If ‘the public authority’ orders the interruption of communications, perhaps to contain the spread of a deadly disease like COVID-19, and it is difficult to have an ordinary will made before a notary, a privileged will may be
made instead. Whereas an ordinary will can only be received by a notary, a privileged will in places where communications are interrupted may be received not only by a notary, but also by a judge, magistrate, parish priest, or ‘other ecclesiastic in holy orders’.5

This curiously leaves out advocates, who are by far the most numerous within the legal profession, and legal procurators, while entrusting clergymen. The latter may be a remnant of the time when clergymen played a key
role in the registration of public records in Malta and Gozo. One should note that before the foundation of the Public Registry on 3 August 1889, with its records dating back to 1863, the Church was the main public record-keeper.6 This privileged will must be received by any of the aforementioned persons in the presence of two witnesses, who have to be eighteen or older, just like in the case of ordinary public wills.7 The person receiving the privileged will must sign it and, if practicable, so must the testator and witnesses. If the latter cannot, ‘a declaration stating the reason for which such signatures have not been affixed’ must be provided. Failing these formalities, the will is null.8

If the testator is still alive, such a privileged will becomes void after two months from when communications are re-established and would thereafter need to make an ordinary will if he still wants to dispose of his inheritance
according to his wishes.9 If the testator dies after the privileged will is made but before the re-establishment of communications, the privileged will is binding. Likewise, if he dies after communications are re-established but before the lapse of two months, then it is also that privileged will that shall govern his succession.

Despite the two-month validity of this privileged will, the notary, judge, magistrate, or clergyman only has one month from when communications are re-established to deposit the privileged will he has received.10 Just like a secret will, a privileged will is deposited in the Civil Court (Voluntary Jurisdiction Section).11 The testator may withdraw his privileged will at any time before it is deposited in court. If such person fails to deposit the privileged will, they are liable to punishment if civil proceedings are instituted against them.12

Before COVID-19, the provisions on privileged wills made in places where communications are interrupted might have seemed like dead letters owing to the fact such scenarios were rapidly fading out of living memory. How- ever, for as long as they remain on the statute book and are not repealed in any way, a person in such a situation may still avail himself of them and make a privileged will. Naturally, the ordinary will remains by far the more ideal form of will and, for as long as COVID-19 remains under control, should be the form more resorted to.

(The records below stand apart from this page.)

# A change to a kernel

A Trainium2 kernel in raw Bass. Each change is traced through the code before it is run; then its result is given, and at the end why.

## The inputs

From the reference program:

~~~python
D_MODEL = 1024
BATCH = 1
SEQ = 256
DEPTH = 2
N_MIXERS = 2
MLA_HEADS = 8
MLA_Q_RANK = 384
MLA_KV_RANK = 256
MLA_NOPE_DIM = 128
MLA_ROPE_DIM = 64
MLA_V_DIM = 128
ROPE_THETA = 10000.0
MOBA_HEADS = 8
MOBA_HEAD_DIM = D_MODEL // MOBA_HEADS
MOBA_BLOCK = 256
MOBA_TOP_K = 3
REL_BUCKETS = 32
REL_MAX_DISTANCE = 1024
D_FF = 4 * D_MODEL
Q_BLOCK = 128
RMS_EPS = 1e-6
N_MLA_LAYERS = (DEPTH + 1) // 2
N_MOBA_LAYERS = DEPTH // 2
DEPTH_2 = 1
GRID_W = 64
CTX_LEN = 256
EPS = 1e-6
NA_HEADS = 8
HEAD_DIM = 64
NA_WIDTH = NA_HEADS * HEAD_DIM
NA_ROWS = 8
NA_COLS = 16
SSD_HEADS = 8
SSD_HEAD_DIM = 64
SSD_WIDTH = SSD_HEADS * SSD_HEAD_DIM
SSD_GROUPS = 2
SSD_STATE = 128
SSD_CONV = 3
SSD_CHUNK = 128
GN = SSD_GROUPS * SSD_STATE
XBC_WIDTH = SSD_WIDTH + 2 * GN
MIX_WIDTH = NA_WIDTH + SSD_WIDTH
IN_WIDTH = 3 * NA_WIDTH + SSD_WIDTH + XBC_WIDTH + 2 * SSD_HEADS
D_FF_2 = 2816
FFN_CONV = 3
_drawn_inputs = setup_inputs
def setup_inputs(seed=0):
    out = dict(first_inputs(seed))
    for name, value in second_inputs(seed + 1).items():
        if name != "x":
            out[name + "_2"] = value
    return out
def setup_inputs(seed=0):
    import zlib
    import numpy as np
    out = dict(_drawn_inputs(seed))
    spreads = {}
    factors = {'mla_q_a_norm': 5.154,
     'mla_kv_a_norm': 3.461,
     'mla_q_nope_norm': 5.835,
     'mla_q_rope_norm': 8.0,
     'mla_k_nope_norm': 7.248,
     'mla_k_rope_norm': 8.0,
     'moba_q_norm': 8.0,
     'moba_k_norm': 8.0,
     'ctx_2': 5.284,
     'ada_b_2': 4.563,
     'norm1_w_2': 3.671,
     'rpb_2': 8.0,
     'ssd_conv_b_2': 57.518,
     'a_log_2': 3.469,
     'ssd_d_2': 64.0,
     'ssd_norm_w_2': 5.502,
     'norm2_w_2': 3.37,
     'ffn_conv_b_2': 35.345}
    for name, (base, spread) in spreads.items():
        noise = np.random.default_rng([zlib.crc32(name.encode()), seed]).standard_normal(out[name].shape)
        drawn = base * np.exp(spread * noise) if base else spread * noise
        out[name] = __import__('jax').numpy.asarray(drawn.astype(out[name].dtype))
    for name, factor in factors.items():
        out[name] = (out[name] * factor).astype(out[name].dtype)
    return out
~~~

1 Laws of Malta, Chapter 55 ‘Notarial Professions and Notarial Archives Act’, Article 11, Sub-article (1).
2 Laws of Malta, Chapter 16 ‘Civil Code’, Article 585 and 586.
3 Ibid., Article 588.
4 Notarial Profession and Notarial Archives Act, Chapter 55, Article 25, Sub-article (1).
5 Civil Code, Chapter 16 of the Laws of Malta, Article 673.
6 ‘Public Registry Office’ (Identity Malta) <> accessed 14 April 2020.
7 Civil Code, Chapter 16 of the Laws of Malta, Article 655; and Notarial Profession and Notarial Archives Act, Chapter 55 of the Laws of Malta, Article 25, Sub-article (3), Paragraph (c).
8 Civil Code, Chapter 16 of the Laws of Malta, Article 673.
9 Ibid., Article 674.
10 Ibid., Article 675, Sub-article (1).